# Calculating the Housing Bottom

Its pretty simple.  I’m not sure why this is so difficult for people to grasp.

Housing prices need to reach a level where the average consumer can afford to enter the market with a 20% down payment on a home loan and have enough disposable income left over to afford the mortgage payment.  Any government intervention that prevents this market determined equilibrium from happening will delay the housing market from reaching a true bottom.

So, does the average consumer have the ability to come in with 20% down and make payments at current market prices?  Of course not.  44 million Americans are on food stamps and the rest of the population can barely get by.

Let’s see how close we can get to determining this.

Median household income 2009: \$50,221 (around 33,000  after state/federal/local taxes 35% assumed rate)

Personal savings rate  2011-05-01  5.0%

Total annual savings per household of around \$1,700 a year

Overall home price median as of March 2011 \$156,100, which would make an average 20% down payment to be: \$31,200

It would take the “median” person nearly 16 years while earning 1% savings interest just to save up for a down payment, and forget about inflation, retirement, paying for the kids college, etc.. etc..

Bottom line, prices are still too high.

I noticed that home prices have been trending upward once again, but this is simply another government fueled boom that is not predicated on solid market foundations.  My friend just recently purchased a home with 3% down due to government backing his mortgage.  While my friend did not use a VA loan, VA home loans also offer 3% down payments.  There are a lot of veterans out there.

I figure a solid 10 years is an appropriate time frame for the average person to save up for a down payment on a home.  Given that number, I figure housing prices need to fall by half in nominal terms before a stable bottom can be reached that is not predicated on govern ment subsidies to the banking industry.

Consider this previous article I wrote that details the massive financial problems our government is currently facing and it should become obvious that continued housing subsidies will be impossible for it to maintain.

If the government prints money until the value of the dollar is reduced by half, yet housing prices remain the same, this will still not solve the problem because savings rates will not increase.  The interest rates have to go UP in order to encourage the savings rates necessary for people to be able to accumulate the necessary money for a down payment in a reasonable amount of time without having to rely on government subsidies.

Looking at the year 1980, median income was 17,000 with a median home price of 47,200 with an interest on savings accounts at 10.5%.  That works out to a 2.77 ratio income to price in 1980 vs. 3.1 presently along with 10 times the interest on savings.  So 9,440 down, and the average savings rate was around 10%, if we assume a median take home income of 11,000, that means the average time for a person to save up for the average down payment in 1980 was less than 6 years as opposed to the 16 years it would take them today.

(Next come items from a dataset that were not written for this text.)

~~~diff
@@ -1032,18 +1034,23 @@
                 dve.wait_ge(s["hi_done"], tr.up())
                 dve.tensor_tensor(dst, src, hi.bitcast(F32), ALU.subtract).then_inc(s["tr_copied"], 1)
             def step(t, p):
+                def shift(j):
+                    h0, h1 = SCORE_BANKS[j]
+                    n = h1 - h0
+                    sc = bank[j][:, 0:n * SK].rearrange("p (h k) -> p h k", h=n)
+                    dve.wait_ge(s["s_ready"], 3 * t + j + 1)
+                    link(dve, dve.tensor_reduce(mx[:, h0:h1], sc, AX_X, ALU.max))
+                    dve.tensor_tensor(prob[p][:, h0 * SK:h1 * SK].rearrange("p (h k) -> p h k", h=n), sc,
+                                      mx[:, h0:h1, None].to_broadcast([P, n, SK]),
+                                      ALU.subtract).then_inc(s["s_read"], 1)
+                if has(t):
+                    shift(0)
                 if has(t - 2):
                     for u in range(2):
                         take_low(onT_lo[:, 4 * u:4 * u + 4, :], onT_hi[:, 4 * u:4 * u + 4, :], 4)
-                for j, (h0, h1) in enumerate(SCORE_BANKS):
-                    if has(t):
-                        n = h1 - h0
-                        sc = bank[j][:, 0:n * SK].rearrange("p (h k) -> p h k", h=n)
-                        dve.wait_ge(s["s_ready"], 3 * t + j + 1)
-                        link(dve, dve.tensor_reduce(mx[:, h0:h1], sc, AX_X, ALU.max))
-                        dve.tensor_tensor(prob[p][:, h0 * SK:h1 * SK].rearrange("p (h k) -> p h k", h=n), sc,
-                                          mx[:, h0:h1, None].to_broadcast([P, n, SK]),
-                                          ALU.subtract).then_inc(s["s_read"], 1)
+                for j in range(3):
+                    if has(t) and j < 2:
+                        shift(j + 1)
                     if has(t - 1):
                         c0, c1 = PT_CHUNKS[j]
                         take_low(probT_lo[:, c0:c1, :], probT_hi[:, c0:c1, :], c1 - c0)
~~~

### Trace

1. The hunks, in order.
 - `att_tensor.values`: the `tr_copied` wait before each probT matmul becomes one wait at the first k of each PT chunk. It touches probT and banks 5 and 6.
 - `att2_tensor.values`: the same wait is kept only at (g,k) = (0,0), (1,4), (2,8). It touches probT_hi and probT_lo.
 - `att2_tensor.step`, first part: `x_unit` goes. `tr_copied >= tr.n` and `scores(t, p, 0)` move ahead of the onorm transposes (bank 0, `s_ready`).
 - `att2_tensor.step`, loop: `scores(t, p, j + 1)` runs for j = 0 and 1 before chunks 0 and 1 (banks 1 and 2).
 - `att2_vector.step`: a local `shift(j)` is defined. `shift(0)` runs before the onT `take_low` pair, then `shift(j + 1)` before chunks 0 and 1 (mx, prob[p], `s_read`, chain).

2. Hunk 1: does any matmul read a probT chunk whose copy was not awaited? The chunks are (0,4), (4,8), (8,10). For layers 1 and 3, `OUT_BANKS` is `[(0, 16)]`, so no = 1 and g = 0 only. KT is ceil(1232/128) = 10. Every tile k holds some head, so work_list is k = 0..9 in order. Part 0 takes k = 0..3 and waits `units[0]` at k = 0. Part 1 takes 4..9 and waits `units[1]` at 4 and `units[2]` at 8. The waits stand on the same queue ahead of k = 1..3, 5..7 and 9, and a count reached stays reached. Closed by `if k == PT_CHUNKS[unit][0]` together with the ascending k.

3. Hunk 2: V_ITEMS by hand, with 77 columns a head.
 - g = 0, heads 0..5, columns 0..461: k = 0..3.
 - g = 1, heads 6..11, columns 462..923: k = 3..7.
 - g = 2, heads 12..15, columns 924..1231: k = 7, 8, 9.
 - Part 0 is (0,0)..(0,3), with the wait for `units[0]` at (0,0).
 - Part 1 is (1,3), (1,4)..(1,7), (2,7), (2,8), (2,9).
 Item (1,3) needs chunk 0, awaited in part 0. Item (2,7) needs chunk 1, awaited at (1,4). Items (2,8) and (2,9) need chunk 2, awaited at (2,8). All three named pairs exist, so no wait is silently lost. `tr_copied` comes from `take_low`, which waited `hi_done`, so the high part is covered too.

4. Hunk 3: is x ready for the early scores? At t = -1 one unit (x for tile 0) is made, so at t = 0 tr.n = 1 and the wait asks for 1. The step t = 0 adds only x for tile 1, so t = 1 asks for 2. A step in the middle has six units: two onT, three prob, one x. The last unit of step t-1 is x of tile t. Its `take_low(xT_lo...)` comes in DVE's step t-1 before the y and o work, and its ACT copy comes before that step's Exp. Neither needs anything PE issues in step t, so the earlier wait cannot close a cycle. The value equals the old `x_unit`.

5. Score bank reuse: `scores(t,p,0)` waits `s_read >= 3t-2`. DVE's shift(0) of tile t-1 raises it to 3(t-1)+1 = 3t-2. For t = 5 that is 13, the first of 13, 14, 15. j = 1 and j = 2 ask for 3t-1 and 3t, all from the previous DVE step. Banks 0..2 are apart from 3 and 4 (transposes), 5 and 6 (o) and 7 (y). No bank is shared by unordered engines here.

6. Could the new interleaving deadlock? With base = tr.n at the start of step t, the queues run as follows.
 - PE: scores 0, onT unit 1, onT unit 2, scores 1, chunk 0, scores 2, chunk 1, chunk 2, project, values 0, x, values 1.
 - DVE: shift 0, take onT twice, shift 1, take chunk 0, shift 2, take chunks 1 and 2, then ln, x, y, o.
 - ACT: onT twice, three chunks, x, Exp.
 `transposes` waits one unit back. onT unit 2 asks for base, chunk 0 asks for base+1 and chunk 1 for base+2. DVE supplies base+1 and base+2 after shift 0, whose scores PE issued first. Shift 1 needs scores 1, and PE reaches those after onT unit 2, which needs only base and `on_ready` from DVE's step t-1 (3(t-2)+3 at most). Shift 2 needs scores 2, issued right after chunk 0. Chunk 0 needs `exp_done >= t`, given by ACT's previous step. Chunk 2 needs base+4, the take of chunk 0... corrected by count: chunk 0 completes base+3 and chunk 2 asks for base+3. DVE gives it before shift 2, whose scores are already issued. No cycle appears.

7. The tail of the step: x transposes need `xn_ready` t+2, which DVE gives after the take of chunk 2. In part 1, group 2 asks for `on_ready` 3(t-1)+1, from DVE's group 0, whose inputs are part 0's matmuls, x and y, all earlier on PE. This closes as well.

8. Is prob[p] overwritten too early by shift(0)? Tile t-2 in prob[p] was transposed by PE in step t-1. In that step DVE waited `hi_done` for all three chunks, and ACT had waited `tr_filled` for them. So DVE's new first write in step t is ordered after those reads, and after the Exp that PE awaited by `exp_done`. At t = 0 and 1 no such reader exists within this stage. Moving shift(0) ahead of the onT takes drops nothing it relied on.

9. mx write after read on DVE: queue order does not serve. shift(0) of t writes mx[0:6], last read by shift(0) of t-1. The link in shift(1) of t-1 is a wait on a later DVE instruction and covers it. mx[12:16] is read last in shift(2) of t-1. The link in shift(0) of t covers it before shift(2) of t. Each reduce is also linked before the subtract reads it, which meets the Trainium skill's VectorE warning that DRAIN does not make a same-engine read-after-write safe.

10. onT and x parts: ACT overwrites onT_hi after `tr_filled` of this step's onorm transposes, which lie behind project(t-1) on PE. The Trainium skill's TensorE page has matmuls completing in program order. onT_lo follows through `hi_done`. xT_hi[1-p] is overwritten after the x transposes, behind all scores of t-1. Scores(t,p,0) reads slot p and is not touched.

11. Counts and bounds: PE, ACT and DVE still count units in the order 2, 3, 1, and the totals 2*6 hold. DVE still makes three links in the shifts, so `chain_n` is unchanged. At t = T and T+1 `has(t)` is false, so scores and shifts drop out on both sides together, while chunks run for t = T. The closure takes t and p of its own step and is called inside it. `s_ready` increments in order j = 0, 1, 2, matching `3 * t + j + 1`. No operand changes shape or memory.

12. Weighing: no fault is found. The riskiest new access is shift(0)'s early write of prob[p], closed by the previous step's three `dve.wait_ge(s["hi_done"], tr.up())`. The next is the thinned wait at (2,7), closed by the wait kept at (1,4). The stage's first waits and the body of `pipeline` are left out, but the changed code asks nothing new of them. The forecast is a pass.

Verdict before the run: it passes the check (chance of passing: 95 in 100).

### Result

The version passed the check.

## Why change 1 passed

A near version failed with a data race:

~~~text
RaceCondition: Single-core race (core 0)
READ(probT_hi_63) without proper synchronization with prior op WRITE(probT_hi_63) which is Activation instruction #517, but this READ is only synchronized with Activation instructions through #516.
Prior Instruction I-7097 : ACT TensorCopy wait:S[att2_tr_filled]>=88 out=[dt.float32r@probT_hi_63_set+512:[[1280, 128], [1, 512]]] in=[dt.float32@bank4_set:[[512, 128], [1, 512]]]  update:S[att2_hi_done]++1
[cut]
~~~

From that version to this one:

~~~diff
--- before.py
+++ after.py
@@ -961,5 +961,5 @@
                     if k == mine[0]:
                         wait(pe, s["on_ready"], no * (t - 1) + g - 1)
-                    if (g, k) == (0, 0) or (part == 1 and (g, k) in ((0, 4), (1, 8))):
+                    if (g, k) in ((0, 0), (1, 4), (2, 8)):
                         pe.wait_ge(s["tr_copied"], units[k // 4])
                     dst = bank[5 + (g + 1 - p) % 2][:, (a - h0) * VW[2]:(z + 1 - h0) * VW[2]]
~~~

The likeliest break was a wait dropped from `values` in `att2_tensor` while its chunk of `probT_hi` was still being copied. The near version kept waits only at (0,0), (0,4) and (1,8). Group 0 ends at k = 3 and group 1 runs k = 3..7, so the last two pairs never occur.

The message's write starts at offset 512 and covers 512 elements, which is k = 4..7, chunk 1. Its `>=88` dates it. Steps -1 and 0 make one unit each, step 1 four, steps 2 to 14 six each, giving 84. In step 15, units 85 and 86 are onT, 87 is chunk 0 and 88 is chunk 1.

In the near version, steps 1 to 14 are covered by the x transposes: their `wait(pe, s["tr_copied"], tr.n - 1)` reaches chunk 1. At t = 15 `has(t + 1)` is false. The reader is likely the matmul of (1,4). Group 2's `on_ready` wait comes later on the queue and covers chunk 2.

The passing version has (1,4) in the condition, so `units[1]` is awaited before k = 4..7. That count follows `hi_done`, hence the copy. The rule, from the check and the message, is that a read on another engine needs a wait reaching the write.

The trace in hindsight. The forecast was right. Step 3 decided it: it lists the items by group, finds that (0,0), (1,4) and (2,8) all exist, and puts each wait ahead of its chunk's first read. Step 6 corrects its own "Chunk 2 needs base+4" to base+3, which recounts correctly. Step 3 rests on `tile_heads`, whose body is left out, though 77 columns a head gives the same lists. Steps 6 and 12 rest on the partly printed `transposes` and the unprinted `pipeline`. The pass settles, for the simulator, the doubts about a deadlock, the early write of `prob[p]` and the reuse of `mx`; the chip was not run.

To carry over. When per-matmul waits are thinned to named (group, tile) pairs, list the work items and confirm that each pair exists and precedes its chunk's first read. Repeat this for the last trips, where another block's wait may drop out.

While this is all back of the envelope calculations, it should be readily apparent that the current income and savings levels of the US population do not justify a median home price of \$156,100.  Home prices are still high strictly because of government intervention in the lending markets.  A true stable bottom is a long ways off.

• KenC

Median != average. Switching from one to the other to make your point is disingenuous.

• When you have highly stratified income distribution, using the average would be disingenuous.

Since the US has become a socialist state, its wealth stratification has increased tremendously.

It would be far more disingenuous to use average income when calculating.